Monday, September 15, 2008

Gas Prices Climb Quickly as Refineries Remain Closed

September 15, 2008
Gas Prices Climb Quickly as Refineries Remain Closed

By CLIFFORD KRAUSS
HOUSTON — Oil companies were warning motorists on Sunday that they would not be able to produce adequate supplies of gasoline in the days ahead because so many of their refineries were still not operating in the aftermath of Hurricane Ike. As a result, prices at the pump began soaring again.
Already in the last two days the average price for a gallon of gasoline has increased to nearly $3.80 from $3.68, according to AAA, a jump that has been rare since the oil price spikes of the 1970s and 1980s. Drivers throughout the South and Midwest, which depend on Gulf refineries, are reporting increases of 30 to 40 cents at some gasoline stations over the last couple of days.
The culprit is a combined blow from Hurricanes Gustav and Ike, which have shut down almost all oil and natural gas production in the Gulf of Mexico for over two weeks and thrown a wrench into refinery operations in Texas and Louisiana.
At least 14 Texas refineries, representing nearly a quarter of the nation’s refining capacity, will probably remain shut for the next week or more. Three more Louisiana refineries may be damaged from widespread flooding.
“It may not be possible for us — and other manufacturers — to maintain normal supplies in the coming days,” Chevron stated in a bleak assessment on its Web site on Sunday, warning of “severe supply disruptions in the wake of Hurricane Ike.”
The Energy Department said it would release more than 300,000 barrels of reserves from the Strategic Petroleum Reserve to refiners, and indicated that it would help to keep supplies going to refineries that were still running. But oil companies said power outages at refineries and pipelines and at hundreds of gasoline stations around the Gulf area were going to make distribution of fuel difficult for awhile.
Refiners began to send crews as early as Saturday afternoon to visit refineries along the coast after Hurricane Ike passed quickly through the area. Preliminary reports indicated that the refineries in Texas did not suffer significant flooding or other damage, but company officials said they did not want to speculate about how long it would take to resume normal operations.
It will also take time for companies to fly over and board hundreds of oil and gas platforms on the Gulf that were jostled by Hurricane Ike’s extensive wake and gusts. The United States Minerals Management Service reported that at least 10 platforms — out of 3,800 in the Gulf — had been destroyed. At least two oil drilling rigs broke loose from their moorings. There has been no estimate yet of any environmental damages.
Platforms and other production facilities around the Gulf account for about 25 percent of domestic oil production and nearly 15 percent of domestic natural gas output.

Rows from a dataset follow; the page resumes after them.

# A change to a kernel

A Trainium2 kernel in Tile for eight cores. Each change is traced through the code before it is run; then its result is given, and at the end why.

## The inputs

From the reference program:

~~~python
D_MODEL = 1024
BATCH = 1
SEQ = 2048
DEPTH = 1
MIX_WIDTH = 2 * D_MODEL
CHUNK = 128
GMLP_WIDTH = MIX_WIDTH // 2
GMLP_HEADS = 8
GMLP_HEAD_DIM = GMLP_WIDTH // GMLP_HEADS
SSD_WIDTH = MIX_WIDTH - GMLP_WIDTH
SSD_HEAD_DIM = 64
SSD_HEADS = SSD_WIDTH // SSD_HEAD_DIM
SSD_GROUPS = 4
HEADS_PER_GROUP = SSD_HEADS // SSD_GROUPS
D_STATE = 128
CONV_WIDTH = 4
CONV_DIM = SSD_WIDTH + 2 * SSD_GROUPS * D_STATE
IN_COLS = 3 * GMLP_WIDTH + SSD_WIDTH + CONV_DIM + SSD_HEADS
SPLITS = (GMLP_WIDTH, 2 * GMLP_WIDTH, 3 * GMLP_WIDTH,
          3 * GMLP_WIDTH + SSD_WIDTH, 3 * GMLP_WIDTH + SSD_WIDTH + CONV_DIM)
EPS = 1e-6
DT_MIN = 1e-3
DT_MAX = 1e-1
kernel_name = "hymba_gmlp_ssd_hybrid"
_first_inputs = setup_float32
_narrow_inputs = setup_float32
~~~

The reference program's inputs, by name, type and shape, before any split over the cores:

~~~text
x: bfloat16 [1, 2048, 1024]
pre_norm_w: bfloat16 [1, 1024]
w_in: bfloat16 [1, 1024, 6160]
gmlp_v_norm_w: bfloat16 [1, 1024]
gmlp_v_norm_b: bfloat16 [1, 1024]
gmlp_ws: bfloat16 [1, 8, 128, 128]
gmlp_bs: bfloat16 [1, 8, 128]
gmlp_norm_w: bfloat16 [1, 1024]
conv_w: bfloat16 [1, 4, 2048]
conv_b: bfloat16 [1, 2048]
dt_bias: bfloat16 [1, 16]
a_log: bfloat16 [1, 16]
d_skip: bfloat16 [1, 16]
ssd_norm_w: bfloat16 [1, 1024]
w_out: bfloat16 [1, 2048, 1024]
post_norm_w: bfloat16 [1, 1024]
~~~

“We don’t even know when we can start the restart process, let alone how long the restart process will take,” said Bill Day, a spokesman for Valero Energy, the country’s biggest refiner. Valero has three big refineries in Houston, Port Arthur, Tex., and Texas City, Tex., that have been closed since a few days before the hurricane made landfall as a Category 2 storm Saturday morning.

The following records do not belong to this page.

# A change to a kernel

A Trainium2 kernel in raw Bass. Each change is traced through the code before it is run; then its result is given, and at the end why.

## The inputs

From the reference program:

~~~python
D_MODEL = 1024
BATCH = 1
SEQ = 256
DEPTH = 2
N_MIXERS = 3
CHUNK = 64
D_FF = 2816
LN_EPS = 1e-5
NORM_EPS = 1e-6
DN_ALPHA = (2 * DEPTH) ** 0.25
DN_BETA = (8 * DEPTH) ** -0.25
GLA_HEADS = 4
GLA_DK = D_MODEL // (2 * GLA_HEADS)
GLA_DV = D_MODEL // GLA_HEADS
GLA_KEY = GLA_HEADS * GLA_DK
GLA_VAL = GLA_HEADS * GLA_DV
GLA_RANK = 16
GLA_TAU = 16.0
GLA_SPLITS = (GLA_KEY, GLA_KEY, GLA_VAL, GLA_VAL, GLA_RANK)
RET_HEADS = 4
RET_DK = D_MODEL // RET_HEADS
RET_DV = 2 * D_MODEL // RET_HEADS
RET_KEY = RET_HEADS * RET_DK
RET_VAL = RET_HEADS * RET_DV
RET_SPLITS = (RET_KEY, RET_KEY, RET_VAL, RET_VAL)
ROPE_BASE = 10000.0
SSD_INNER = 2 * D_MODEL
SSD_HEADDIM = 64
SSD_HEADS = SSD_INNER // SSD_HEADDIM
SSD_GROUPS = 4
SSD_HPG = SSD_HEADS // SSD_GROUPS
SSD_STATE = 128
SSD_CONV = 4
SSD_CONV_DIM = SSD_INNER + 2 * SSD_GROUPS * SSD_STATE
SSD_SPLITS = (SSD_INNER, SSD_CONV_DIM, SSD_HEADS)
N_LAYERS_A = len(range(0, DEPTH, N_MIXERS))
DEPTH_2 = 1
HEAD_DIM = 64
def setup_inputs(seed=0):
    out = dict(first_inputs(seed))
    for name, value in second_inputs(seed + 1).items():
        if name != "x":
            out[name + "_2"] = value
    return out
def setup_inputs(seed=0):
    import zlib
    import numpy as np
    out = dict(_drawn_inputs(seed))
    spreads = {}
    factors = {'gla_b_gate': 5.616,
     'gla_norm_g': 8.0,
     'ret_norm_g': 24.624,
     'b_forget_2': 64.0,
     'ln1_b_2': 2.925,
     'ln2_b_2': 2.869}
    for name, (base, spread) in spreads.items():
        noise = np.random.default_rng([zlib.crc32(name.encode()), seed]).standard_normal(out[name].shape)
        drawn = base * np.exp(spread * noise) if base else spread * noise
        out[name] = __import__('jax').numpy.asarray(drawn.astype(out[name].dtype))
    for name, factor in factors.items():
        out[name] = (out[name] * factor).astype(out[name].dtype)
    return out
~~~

Mr. Day said that crewmen had not found any serious structural damage at the three facilities, but there was no power for the Texas City and Port Arthur refineries because of a regional blackout. Meanwhile none of the three facilities have adequate fresh water supplies to generate steam because the storm surge pushed salt water through the region’s waterways.
Since most of the Houston refineries are clustered in a small area, are supplied by the same utilities and most are expected to face similar problems.
Senator Kay Bailey Hutchison, Republican of Texas, said on CBS’s “Face the Nation” on Sunday, “We are looking at another week or eight or nine days before refineries are up and going, so refined gasoline is going to be in a shortage situation because of the power outages and flooding.”
“It is going to be felt for the next week that we have gasoline shortages,” Ms. Hutchison said, “so people need to be prepared for that.”
The disruptions come as drivers were just getting used to lower gasoline prices.
Just before Hurricane Gustav hit Louisiana on the Labor Day weekend, the national average for a gallon of unleaded regular gasoline was $3.69, more than 40 cents below the highs in July. Gasoline prices had fallen sharply until the last few days mainly because oil prices have dropped since early summer by more than $40 dollars a barrel to about $100, about the level at the beginning of the year.
Crude prices on the New York Mercantile Exchange declined again on Sunday by more than 2 percent, to $99.70 a barrel a six-month low, as traders continued to view declining economic trends as more important than an active hurricane season. Declining oil prices mean that once the disruption subsides, gas prices could easily drop as quickly as they are now rising.
Hurricanes Gustav and Ike are the first major challenge to Gulf oil operations since Hurricanes Katrina and Rita of 2005, which crippled more than 100 production platforms, disrupted refinery operations and sent oil and gas prices rising for weeks.